Most director's liability claims are with respect to unremitted withholding taxes such as source deductions, GST and other related Federal and Provincial taxes. When the Corporation subsequently goes out of business, Revenue Canada has the statutory right to go after the directors of the Corporation. The directors are liable for the taxes collected from third parties and not remitted to Federal and Provincial governments.
The Rules for Liability
For Revenue Canada to successfully claim against a director there are three (3) basic rules they must do in order for the CRA Agency to attack a director of a corporation on a personal basis which are:
(a) the Agency must demonstrate its inability to recover the amounts directly from the corporation;
(b) the Agency must start proceedings to assess directors no later the two (2) years after they have ceased to be directors; and
(c) directors must be unable to show that they exercised the degree of care, diligence and skill ("due diligence") required to prevent the failure
The Agency's Obligation
The agency must demonstrate its inability to recover the amounts directly from the corporation, the Agency must
(a) show that its execution against the corporation was returned unsatisfied
(b) prove a claim against the corporation in dissolution or liquidation by doing an audit on the corporation
(c) prove a claim against the corporation in bankruptcy
Revenue Canada must prove its claim within a 6-month period of time for points (b) and (c).
In assessing whether an individual has potential liability for unremitted source deductions, it is important to determine as a matter of law whether the individual who Revenue Canada claims was a director of the Corporation was in fact a director in law at the time that the withholding deductions were not remitted. For example, the individual might never have properly been appointed as a director in accordance with the appropriate corporate statute, or might have resigned prior to the failure to remit.

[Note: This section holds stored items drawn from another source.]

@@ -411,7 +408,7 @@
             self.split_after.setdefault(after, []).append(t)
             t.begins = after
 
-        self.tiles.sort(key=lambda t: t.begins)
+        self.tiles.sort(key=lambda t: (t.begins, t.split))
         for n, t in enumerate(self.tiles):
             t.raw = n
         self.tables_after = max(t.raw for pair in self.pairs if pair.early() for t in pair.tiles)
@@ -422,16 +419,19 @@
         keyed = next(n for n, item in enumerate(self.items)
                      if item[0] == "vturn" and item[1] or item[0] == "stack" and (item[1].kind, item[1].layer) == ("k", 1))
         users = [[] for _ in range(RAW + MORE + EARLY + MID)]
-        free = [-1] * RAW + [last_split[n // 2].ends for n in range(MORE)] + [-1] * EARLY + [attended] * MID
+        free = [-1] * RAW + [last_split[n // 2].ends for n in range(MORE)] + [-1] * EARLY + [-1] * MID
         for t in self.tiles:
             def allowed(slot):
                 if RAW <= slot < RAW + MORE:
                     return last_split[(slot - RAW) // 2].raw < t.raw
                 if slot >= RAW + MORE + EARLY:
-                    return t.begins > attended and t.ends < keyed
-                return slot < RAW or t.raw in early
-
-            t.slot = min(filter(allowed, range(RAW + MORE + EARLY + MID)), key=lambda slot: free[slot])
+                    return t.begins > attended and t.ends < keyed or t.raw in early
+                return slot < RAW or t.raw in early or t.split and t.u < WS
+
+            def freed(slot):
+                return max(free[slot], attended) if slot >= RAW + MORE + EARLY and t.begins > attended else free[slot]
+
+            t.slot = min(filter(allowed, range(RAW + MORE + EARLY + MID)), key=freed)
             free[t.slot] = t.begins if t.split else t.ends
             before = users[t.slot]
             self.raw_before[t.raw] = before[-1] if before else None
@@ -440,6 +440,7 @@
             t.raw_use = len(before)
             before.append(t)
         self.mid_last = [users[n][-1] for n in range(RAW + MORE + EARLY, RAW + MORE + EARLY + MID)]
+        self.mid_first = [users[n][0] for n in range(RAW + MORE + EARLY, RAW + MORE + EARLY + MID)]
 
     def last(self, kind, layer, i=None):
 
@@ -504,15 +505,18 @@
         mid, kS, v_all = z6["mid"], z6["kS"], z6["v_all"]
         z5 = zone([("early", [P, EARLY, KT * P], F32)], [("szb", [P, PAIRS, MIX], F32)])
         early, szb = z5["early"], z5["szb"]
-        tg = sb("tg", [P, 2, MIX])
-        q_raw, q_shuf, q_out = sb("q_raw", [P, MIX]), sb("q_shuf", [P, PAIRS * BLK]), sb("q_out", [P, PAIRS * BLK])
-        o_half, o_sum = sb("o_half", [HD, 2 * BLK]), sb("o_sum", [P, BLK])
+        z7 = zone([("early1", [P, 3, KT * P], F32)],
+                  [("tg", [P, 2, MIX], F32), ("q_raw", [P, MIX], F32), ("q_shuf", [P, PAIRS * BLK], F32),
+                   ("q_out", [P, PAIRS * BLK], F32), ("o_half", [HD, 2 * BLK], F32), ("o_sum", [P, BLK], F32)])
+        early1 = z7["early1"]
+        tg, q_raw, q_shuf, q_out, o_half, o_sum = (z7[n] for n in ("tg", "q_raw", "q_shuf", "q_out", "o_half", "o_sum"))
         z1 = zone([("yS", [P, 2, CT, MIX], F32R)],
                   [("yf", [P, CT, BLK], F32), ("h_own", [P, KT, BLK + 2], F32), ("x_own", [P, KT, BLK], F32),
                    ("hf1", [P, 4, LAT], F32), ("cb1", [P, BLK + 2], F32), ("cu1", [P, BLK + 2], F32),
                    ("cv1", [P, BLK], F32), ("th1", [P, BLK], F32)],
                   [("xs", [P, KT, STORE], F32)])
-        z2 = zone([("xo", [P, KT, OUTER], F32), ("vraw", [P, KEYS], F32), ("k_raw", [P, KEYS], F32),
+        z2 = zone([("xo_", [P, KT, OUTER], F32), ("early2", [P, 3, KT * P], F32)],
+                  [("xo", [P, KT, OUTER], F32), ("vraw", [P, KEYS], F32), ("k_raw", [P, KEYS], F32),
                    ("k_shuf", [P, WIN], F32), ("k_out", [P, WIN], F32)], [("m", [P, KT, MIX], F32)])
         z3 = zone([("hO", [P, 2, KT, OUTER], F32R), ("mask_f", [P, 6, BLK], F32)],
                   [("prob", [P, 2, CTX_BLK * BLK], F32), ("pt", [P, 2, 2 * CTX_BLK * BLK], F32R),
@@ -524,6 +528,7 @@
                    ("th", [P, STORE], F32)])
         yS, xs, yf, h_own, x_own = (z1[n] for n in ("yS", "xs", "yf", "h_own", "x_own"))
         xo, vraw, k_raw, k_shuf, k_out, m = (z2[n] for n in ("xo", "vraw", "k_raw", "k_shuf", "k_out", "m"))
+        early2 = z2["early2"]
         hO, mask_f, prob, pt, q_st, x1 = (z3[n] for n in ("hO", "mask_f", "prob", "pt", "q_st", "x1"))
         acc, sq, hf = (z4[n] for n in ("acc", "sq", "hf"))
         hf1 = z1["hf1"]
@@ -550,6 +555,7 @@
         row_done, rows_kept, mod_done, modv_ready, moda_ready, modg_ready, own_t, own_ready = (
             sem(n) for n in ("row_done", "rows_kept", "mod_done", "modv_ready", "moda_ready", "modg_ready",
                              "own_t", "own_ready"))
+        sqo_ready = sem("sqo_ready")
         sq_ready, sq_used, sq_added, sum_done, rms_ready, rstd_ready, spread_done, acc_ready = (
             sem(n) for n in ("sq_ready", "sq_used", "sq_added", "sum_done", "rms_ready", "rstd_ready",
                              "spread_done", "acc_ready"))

Even if the person was a director at the relevant time, the Courts have held that if he had no freedom of choice or power to act as a director on the relevant date then he might not be liable. Such freedom of choice may not exist where, for example, there is a unanimous Shareholders Agreement removing the director's power to act, or in a situation where a receiver has been appointed by a creditor of the Corporation and the Receiver is actually running the business.

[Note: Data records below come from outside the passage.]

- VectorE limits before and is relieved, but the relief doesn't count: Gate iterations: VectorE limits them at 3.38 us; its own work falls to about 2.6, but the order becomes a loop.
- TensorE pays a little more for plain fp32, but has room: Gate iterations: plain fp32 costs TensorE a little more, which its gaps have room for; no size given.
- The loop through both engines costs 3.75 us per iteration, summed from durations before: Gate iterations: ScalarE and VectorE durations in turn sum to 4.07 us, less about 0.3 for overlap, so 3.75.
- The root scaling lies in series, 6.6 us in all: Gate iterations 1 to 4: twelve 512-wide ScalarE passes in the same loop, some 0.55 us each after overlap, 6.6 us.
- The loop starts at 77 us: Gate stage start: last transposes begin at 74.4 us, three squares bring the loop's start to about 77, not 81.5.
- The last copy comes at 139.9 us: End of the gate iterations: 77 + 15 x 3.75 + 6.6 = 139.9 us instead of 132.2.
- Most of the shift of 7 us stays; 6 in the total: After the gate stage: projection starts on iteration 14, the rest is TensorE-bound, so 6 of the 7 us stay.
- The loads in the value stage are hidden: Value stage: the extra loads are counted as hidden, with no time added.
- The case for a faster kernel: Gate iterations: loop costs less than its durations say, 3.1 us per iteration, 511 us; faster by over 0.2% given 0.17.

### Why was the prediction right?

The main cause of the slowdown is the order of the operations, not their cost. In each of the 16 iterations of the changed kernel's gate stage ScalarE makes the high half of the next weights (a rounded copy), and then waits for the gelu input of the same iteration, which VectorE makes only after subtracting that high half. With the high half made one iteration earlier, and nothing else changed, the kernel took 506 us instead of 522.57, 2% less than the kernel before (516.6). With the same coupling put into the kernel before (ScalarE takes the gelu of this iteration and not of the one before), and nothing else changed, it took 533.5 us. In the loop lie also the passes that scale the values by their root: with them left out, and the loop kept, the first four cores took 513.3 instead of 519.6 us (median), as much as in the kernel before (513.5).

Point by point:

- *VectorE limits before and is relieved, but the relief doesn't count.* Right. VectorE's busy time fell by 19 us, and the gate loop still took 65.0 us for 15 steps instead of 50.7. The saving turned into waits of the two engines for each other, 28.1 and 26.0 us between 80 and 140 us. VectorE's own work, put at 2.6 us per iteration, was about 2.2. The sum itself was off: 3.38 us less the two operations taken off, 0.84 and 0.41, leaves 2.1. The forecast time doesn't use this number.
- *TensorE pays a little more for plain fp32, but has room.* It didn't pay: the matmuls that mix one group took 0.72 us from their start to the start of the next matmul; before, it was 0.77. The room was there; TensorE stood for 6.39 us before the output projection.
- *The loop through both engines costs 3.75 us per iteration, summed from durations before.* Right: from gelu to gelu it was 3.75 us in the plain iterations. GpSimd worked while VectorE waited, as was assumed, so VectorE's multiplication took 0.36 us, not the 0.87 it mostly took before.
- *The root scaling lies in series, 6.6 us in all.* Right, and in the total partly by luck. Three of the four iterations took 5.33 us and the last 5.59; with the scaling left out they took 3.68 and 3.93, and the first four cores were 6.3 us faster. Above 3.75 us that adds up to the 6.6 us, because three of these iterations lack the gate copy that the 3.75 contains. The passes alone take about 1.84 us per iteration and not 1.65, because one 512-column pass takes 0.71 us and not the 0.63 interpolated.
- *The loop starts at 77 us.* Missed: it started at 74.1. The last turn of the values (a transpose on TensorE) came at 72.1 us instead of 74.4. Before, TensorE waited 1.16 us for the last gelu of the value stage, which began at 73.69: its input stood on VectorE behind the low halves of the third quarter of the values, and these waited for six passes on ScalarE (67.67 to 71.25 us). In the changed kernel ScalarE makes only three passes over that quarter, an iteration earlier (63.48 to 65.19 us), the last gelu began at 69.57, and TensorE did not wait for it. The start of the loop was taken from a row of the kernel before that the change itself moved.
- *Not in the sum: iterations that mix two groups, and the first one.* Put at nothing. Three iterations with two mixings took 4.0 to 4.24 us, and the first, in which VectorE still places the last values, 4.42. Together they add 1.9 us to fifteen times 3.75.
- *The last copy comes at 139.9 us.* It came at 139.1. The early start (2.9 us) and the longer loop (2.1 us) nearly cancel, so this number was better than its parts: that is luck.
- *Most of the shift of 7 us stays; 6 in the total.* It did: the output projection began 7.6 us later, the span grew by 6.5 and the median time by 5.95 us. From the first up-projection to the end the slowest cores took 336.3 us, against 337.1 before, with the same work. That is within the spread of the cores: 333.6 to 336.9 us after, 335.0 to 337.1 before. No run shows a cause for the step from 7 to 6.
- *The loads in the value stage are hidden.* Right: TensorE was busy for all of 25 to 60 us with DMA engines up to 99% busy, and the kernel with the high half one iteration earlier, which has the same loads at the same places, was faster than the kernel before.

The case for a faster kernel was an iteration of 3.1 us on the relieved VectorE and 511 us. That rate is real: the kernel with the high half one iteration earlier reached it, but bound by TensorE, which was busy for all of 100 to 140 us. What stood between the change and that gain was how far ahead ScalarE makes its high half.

Finally, even if all of the above tests have been met, a director can still avoid liability by availing himself of the "due diligence" defense set out in the Tax Act.
The Tax Act provides that a director is not liable for a Corporation's failure to remit source deductions where he exercises the degree of care, diligence and skill to prevent the failure that a reasonably prudent person would have exercised in comparable circumstances.
Much of the recent case law has focused on the questions of the due diligence defense. The Courts tend to look at a variety of factors before deciding whether a director has acted diligently. The personal background of the director including general capability as a director, business knowledge and education have been examined. The Courts has also examined actions taken by the director to prevent the failure. The Courts have stated that there is a positive duty to take action to prevent these failures. Accordingly, every director should:
| familiarize himself with the withholding
and remittance requirements; | |
| ensure that an appropriate system to
withhold and remit has been implemented by the Corporation; and | |
| require regular written reporting ensuring that the remittance procedures are functioning. |
For companies that are in a precarious financial position even more stringent steps may have to be taken.
The Courts have also said where a Corporation reaches the point where it cannot issue a remittance cheque for fear that it will not be honoured, it is time to lock the door and go out of business. Accordingly, the mere decision to try to keep the Corporation in business may result in the director's reducing his ability to rely on the due diligence defense.